Et si chez nous... .
Avant hier, (pour ne citer que le dernier crime odieux), une paisible commerçante fut abominablement assassinée, en sortant vers dix neuf heures de sa boutique, sise au marché de la capitale, en plein centre ville.
La presse locale s’en est saisi pour en faire le « scoop » médiatique du moment. Se fondant sur les ouï-dire, elle diffusa des sornettes et scénarios fantaisistes et invraisemblables, incriminant sans preuves ni témoignages qui et comme elle veut.
Seize heures après le drame, aucun responsable officiel ou organe de presse étatique n’a fait la moindre déclaration ou apporté le mini éclaircissement concernant l’événement qui a ébranlé la conscience de toute la population.
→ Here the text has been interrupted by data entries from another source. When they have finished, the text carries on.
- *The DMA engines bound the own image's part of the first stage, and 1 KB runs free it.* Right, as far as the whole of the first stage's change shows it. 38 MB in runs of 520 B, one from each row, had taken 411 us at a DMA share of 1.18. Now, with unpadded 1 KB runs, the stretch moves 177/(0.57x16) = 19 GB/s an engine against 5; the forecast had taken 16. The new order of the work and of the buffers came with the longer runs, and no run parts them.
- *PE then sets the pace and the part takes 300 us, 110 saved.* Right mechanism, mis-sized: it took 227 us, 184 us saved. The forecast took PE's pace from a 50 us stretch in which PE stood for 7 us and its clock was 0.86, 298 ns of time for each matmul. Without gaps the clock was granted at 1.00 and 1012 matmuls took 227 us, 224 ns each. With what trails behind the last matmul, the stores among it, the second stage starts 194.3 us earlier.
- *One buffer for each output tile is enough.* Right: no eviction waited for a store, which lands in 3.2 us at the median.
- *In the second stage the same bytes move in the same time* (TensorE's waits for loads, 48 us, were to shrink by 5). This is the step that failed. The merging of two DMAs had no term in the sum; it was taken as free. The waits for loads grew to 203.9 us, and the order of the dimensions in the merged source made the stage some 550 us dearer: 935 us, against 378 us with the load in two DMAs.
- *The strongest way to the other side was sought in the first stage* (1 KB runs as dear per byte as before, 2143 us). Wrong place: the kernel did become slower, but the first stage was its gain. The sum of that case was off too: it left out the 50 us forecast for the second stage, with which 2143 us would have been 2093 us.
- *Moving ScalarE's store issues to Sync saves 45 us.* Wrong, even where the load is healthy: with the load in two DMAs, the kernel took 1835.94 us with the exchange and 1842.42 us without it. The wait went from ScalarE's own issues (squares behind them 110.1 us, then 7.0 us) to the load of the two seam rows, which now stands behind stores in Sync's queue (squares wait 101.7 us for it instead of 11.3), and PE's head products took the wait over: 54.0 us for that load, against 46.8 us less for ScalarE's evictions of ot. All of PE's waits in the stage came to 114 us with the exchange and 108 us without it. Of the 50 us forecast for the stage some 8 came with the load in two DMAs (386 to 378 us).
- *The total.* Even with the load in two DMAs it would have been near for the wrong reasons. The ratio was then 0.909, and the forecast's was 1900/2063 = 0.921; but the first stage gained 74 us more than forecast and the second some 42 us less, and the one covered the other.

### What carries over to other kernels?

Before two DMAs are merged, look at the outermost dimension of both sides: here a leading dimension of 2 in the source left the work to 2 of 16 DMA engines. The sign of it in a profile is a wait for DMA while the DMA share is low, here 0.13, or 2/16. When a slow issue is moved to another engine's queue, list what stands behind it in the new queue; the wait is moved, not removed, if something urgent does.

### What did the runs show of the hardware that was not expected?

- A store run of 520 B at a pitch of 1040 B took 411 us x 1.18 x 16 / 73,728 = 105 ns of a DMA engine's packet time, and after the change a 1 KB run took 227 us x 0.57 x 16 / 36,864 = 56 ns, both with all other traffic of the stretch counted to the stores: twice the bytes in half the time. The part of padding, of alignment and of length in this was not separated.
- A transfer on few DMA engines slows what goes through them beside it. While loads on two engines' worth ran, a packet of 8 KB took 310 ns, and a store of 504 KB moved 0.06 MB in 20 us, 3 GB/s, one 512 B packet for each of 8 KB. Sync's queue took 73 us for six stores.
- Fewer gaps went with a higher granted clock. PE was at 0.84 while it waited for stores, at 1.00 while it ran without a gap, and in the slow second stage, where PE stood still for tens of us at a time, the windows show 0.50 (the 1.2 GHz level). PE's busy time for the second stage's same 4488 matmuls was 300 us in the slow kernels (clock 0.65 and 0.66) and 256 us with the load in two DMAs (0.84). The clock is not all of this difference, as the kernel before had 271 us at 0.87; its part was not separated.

Interpellé le lendemain, lors d’une séance parlementaire( initialement programmée) ,sur la montée vertigineuse de l’insécurité à Nouakchott et sur ce cas précis , le ministre de l’intérieur n’a pas trouvé mieux que « politiquer » en Hassaniya mal égrené, des généralités fades de sens dont , entre autre : « Nouakchott a été découpée en trois zones administratives confiée chacune à un corps de sécurité distinct : gendarmerie, police et garde ».
Sait-il ,ce ministre que les citoyens estiment quant à eux ,que les causes et raisons principales de l’insécurité à Nouakchott sont en grande partie dues à l’inter-confusion et interférence des rôles , responsabilités et vocation : « non ! Ce n’est pas moi, c’est lui » de ces trois corps de sécurité ?
Il a fallu, comme par le passé ( et probablement l’avenir) , que la colère populaire déborde devant le palais présidentiel pour que les « sapeurs » invitent à la TV publique, un responsable de police pour annoncer : « Le criminel, (toujours un drogué ou malade psychiatrique), a été appréhendé et mis aux arrêts ». Outow-v !!!
Aucune photo de la victime, ni de l’agresseur, ni du lieu du drame, encore moins de témoignage, arme du meurtre, attroupement populaire, n’a illustré les propos de ce haut gradé de la sécurité nationale …..Peut on nous y fier ?
La communication, à l’instar des autres chantiers de développement en mal d’aboutir chez nous, continue de patiner faute de chaine de traction ».